TASK DETAILS: Reproduce every record exactly.

Dataset excerpts
◆ ◆ ◆ ◆ ◆ ◆ ◆

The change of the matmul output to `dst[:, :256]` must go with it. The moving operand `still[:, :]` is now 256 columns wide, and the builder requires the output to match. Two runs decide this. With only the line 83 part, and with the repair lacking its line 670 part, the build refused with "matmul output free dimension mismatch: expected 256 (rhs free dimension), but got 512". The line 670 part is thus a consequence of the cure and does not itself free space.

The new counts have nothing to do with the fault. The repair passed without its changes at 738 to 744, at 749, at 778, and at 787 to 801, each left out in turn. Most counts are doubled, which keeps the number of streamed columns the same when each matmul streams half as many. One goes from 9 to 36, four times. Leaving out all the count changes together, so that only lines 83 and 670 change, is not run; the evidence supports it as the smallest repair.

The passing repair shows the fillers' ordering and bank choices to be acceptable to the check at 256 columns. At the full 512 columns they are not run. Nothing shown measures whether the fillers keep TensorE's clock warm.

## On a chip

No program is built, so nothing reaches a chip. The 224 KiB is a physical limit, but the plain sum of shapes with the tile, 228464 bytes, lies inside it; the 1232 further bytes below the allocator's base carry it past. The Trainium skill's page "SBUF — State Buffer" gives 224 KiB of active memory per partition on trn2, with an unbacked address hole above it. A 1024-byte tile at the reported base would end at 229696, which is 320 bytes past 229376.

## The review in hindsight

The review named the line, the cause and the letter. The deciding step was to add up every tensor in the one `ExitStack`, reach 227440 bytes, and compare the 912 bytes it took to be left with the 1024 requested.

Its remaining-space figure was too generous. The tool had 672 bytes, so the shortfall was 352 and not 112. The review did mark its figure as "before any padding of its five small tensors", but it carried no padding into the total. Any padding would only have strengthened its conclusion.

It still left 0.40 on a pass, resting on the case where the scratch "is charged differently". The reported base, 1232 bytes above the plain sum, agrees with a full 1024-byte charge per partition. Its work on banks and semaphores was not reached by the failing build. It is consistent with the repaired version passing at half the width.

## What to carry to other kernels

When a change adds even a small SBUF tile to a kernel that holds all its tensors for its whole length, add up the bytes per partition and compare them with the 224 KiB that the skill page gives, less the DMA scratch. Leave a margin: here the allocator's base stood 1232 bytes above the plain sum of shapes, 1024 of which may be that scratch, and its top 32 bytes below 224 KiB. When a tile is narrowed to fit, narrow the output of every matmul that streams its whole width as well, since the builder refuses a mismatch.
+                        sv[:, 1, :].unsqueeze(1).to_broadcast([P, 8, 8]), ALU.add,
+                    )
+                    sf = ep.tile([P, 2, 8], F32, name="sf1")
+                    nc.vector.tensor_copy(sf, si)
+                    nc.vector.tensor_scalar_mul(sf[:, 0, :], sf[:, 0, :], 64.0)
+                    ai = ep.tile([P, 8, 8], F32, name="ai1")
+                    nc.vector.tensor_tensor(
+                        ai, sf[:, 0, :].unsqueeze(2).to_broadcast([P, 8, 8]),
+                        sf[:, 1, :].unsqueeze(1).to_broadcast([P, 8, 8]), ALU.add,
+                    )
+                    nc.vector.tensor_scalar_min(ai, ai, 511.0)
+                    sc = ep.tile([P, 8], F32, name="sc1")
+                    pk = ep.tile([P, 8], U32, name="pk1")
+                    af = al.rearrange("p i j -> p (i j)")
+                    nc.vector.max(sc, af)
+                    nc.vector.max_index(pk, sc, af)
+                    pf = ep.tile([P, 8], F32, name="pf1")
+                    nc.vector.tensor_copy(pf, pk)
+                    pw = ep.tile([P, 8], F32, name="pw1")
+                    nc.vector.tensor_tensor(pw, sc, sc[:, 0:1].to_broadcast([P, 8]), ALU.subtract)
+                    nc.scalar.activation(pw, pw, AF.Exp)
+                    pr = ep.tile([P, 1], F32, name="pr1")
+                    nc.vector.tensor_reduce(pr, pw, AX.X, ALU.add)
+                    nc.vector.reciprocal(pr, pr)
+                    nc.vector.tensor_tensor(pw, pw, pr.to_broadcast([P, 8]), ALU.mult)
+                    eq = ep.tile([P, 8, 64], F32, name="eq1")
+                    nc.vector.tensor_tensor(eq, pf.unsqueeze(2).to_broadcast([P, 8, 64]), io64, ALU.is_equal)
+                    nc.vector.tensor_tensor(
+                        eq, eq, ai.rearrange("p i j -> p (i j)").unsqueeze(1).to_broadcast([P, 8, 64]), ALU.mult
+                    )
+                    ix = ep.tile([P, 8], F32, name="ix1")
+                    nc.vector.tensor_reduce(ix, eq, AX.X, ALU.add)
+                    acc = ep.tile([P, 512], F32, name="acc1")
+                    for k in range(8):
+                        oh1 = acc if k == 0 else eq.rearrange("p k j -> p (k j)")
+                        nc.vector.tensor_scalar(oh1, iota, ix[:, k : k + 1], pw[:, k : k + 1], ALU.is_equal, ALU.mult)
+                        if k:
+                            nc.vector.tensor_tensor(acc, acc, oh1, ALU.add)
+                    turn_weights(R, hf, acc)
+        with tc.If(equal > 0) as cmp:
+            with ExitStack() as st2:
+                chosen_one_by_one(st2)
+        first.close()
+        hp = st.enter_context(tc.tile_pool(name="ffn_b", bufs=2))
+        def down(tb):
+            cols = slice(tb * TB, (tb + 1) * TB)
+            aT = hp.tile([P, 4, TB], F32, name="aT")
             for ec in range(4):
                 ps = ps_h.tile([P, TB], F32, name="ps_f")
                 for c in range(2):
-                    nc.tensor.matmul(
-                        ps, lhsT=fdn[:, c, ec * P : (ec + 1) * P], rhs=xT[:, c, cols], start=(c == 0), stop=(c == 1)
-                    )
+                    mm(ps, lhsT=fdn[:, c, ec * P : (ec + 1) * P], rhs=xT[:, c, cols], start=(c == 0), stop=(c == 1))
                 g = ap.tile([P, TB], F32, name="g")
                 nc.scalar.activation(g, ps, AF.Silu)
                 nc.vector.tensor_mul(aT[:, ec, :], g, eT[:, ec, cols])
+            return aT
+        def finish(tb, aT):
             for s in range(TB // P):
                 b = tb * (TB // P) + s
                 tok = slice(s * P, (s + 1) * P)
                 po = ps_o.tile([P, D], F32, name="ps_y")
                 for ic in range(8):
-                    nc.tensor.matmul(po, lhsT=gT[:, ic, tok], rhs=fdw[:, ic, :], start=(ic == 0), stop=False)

◆ ◆ ◆ ◆ ◆ ◆ ◆

REPLY TO THE EXERCISE:
The change of the matmul output to `dst[:, :256]` must go with it. The moving operand `still[:, :]` is now 256 columns wide, and the builder requires the output to match. Two runs decide this. With only the line 83 part, and with the repair lacking its line 670 part, the build refused with "matmul output free dimension mismatch: expected 256 (rhs free dimension), but got 512". The line 670 part is thus a consequence of the cure and does not itself free space.

The new counts have nothing to do with the fault. The repair passed without its changes at 738 to 744, at 749, at 778, and at 787 to 801, each left out in turn. Most counts are doubled, which keeps the number of streamed columns the same when each matmul streams half as many. One goes from 9 to 36, four times. Leaving out all the count changes together, so that only lines 83 and 670 change, is not run; the evidence supports it as the smallest repair.

The passing repair shows the fillers' ordering and bank choices to be acceptable to the check at 256 columns. At the full 512 columns they are not run. Nothing shown measures whether the fillers keep TensorE's clock warm.

## On a chip

No program is built, so nothing reaches a chip. The 224 KiB is a physical limit, but the plain sum of shapes with the tile, 228464 bytes, lies inside it; the 1232 further bytes below the allocator's base carry it past. The Trainium skill's page "SBUF — State Buffer" gives 224 KiB of active memory per partition on trn2, with an unbacked address hole above it. A 1024-byte tile at the reported base would end at 229696, which is 320 bytes past 229376.

## The review in hindsight

The review named the line, the cause and the letter. The deciding step was to add up every tensor in the one `ExitStack`, reach 227440 bytes, and compare the 912 bytes it took to be left with the 1024 requested.

Its remaining-space figure was too generous. The tool had 672 bytes, so the shortfall was 352 and not 112. The review did mark its figure as "before any padding of its five small tensors", but it carried no padding into the total. Any padding would only have strengthened its conclusion.

It still left 0.40 on a pass, resting on the case where the scratch "is charged differently". The reported base, 1232 bytes above the plain sum, agrees with a full 1024-byte charge per partition. Its work on banks and semaphores was not reached by the failing build. It is consistent with the repaired version passing at half the width.

## What to carry to other kernels

When a change adds even a small SBUF tile to a kernel that holds all its tensors for its whole length, add up the bytes per partition and compare them with the 224 KiB that the skill page gives, less the DMA scratch. Leave a margin: here the allocator's base stood 1232 bytes above the plain sum of shapes, 1024 of which may be that scratch, and its top 32 bytes below 224 KiB. When a tile is narrowed to fit, narrow the output of every matmul that streams its whole width as well, since the builder refuses a mismatch.
+                        sv[:, 1, :].unsqueeze(1).to_broadcast([P, 8, 8]), ALU.add,
+                    )
+                    sf = ep.tile([P, 2, 8], F32, name="sf1")
+                    nc.vector.tensor_copy(sf, si)
+                    nc.vector.tensor_scalar_mul(sf[:, 0, :], sf[:, 0, :], 64.0)
+                    ai = ep.tile([P, 8, 8], F32, name="ai1")
+                    nc.vector.tensor_tensor(
+                        ai, sf[:, 0, :].unsqueeze(2).to_broadcast([P, 8, 8]),
+                        sf[:, 1, :].unsqueeze(1).to_broadcast([P, 8, 8]), ALU.add,
+                    )
+                    nc.vector.tensor_scalar_min(ai, ai, 511.0)
+                    sc = ep.tile([P, 8], F32, name="sc1")
+                    pk = ep.tile([P, 8], U32, name="pk1")
+                    af = al.rearrange("p i j -> p (i j)")
+                    nc.vector.max(sc, af)
+                    nc.vector.max_index(pk, sc, af)
+                    pf = ep.tile([P, 8], F32, name="pf1")
+                    nc.vector.tensor_copy(pf, pk)
+                    pw = ep.tile([P, 8], F32, name="pw1")
+                    nc.vector.tensor_tensor(pw, sc, sc[:, 0:1].to_broadcast([P, 8]), ALU.subtract)
+                    nc.scalar.activation(pw, pw, AF.Exp)
+                    pr = ep.tile([P, 1], F32, name="pr1")
+                    nc.vector.tensor_reduce(pr, pw, AX.X, ALU.add)
+                    nc.vector.reciprocal(pr, pr)
+                    nc.vector.tensor_tensor(pw, pw, pr.to_broadcast([P, 8]), ALU.mult)
+                    eq = ep.tile([P, 8, 64], F32, name="eq1")
+                    nc.vector.tensor_tensor(eq, pf.unsqueeze(2).to_broadcast([P, 8, 64]), io64, ALU.is_equal)
+                    nc.vector.tensor_tensor(
+                        eq, eq, ai.rearrange("p i j -> p (i j)").unsqueeze(1).to_broadcast([P, 8, 64]), ALU.mult
+                    )
+                    ix = ep.tile([P, 8], F32, name="ix1")
+                    nc.vector.tensor_reduce(ix, eq, AX.X, ALU.add)
+                    acc = ep.tile([P, 512], F32, name="acc1")
+                    for k in range(8):
+                        oh1 = acc if k == 0 else eq.rearrange("p k j -> p (k j)")
+                        nc.vector.tensor_scalar(oh1, iota, ix[:, k : k + 1], pw[:, k : k + 1], ALU.is_equal, ALU.mult)
+                        if k:
+                            nc.vector.tensor_tensor(acc, acc, oh1, ALU.add)
+                    turn_weights(R, hf, acc)
+        with tc.If(equal > 0) as cmp:
+            with ExitStack() as st2:
+                chosen_one_by_one(st2)
+        first.close()
+        hp = st.enter_context(tc.tile_pool(name="ffn_b", bufs=2))
+        def down(tb):
+            cols = slice(tb * TB, (tb + 1) * TB)
+            aT = hp.tile([P, 4, TB], F32, name="aT")
             for ec in range(4):
                 ps = ps_h.tile([P, TB], F32, name="ps_f")
                 for c in range(2):
-                    nc.tensor.matmul(
-                        ps, lhsT=fdn[:, c, ec * P : (ec + 1) * P], rhs=xT[:, c, cols], start=(c == 0), stop=(c == 1)
-                    )
+                    mm(ps, lhsT=fdn[:, c, ec * P : (ec + 1) * P], rhs=xT[:, c, cols], start=(c == 0), stop=(c == 1))
                 g = ap.tile([P, TB], F32, name="g")
                 nc.scalar.activation(g, ps, AF.Silu)
                 nc.vector.tensor_mul(aT[:, ec, :], g, eT[:, ec, cols])
+            return aT
+        def finish(tb, aT):
             for s in range(TB // P):
                 b = tb * (TB // P) + s
                 tok = slice(s * P, (s + 1) * P)
                 po = ps_o.tile([P, D], F32, name="ps_y")
                 for ic in range(8):
-                    nc.tensor.matmul(po, lhsT=gT[:, ic, tok], rhs=fdw[:, ic, :], start=(ic == 0), stop=False)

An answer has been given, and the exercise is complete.